Having the proper cluster middleware can make the difference between 20% utilization of your system and 99% utilization.
  • Communication/Message Passing Interface – Communication software such as MPI, MPICH and other variants are critical to enable parallel computing, as they are parallel libraries that contain methods needed to establish communication between the processes executed on the clients.
  • Resource Manager – One core piece of software is the Resource Manager. e.g., LSF, TORQUE, PBS Pro, SGE. Its function is to do basic node state monitoring and to receive job submission requests and execute the requests on the compute node. Some resource managers have basic scheduling or policy controls, but none of the current resource managers have the more complete set of workload management and advanced scheduling capabilities found in tools of those categories.
  • Advanced Scheduler – Advanced schedulers such as Moab or Maui add valuable efficiency improvements to a resource manager, often improving system utilization by an additional 10 to 35% above that which can be achieved by a resource manager under any real level of complexity.
  • Workload Manager – Workload managers such as Moab (Note: Moab provides workload management and advanced scheduling) add additional policy controls, automated event management, unification of multiple points of management, diagnostics and other capabilities that simplify the overall administrative, management and end-user experience.
  • Other cluster management tools – Cover areas such as hardware monitors, performance analysis tools and billing and allocation managers.
    • Hardware monitors consist of proprietary tools that are provided by hardware vendors to manage their own hardware but not that of others. Generic open source management tools, such as Ganglia and Supermon, manage multiple types of hardware environments.
    • Performance analysis tools are used to evaluate performance levels and to help diagnose bottlenecks of various types.

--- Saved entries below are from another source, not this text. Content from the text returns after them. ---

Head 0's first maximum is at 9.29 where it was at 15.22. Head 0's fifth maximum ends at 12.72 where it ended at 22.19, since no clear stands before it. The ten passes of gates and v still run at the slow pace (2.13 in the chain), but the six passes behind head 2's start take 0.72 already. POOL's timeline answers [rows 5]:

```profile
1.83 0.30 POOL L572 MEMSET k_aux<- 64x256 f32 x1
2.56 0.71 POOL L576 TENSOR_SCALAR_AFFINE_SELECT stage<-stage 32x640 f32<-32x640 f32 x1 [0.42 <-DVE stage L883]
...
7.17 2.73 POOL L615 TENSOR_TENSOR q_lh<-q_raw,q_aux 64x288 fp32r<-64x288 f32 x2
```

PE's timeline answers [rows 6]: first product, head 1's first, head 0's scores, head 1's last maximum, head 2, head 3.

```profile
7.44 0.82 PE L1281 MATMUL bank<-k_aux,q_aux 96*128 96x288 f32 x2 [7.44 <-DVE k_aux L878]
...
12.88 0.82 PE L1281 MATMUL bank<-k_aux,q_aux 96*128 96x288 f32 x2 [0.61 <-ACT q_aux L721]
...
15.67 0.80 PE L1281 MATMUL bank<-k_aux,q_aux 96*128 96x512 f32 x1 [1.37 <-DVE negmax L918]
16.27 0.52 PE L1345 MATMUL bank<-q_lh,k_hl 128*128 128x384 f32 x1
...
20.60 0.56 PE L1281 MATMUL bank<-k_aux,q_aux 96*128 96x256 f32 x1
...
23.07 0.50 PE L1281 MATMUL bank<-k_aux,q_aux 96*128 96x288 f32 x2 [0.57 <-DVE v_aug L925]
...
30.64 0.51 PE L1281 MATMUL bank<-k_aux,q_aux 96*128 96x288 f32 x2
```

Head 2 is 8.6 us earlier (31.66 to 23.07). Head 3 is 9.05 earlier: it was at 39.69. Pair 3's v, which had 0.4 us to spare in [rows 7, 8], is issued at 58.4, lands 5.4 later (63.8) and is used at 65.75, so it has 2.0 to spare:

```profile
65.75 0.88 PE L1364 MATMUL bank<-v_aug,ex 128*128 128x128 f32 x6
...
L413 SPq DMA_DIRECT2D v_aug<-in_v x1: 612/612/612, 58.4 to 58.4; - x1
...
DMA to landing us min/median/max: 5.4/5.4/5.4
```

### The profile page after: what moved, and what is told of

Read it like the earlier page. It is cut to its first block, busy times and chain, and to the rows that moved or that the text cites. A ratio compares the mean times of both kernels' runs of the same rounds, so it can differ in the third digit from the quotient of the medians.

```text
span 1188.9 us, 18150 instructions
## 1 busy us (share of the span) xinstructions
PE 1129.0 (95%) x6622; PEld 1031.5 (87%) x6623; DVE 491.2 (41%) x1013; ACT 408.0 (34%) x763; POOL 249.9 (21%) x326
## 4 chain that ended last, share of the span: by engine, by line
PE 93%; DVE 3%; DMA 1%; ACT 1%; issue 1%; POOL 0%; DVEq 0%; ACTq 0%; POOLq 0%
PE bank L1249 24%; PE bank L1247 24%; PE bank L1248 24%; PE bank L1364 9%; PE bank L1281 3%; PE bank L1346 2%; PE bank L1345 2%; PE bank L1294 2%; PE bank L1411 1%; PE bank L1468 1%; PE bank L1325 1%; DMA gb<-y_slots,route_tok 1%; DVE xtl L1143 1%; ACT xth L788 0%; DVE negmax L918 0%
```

    • Billing and allocation managers, such as Gold or QBank, are tools used to manage larger, more complex resource sharing environments by applying a credit system and resource allocation rule set that compliments workload managers or advanced schedulers such as Moab or Maui with additional tracking, and charging mechanisms.
  • Web Portals come in three principle types.
    • The first of these is the generalized job submission portal, which is intended to allow job submission and integrated workload management and advanced scheduling into a single easy-to-use Web-based interface for multiple resource manager types.
    • The second is the resource manager specific job submission portal, which is typically bundled with the resource manager and allows submission to its associated resource manager.
    • The third is the custom job submission portal, which is built manually or integrates a generalized job submission portal or a resource manager specific portal in addition to other site portal capabilities.
  • Cluster Building Kits – Some sites deploy their system with a package of open source tools. These packages are referred to on this Web site as Cluster Building Kits. Kit components usually include all the necessary software needed to install, configure and manage a cluster. e.g., file systems, resource managers, communications, hardware monitors, compilers.

General Middleware
 

General middleware components may also be used in non-HPC environments. These include items such as Compilers, Debuggers, File Systems, Data Staging Tools, License Managers, Provisioning Mangers and System Management tools.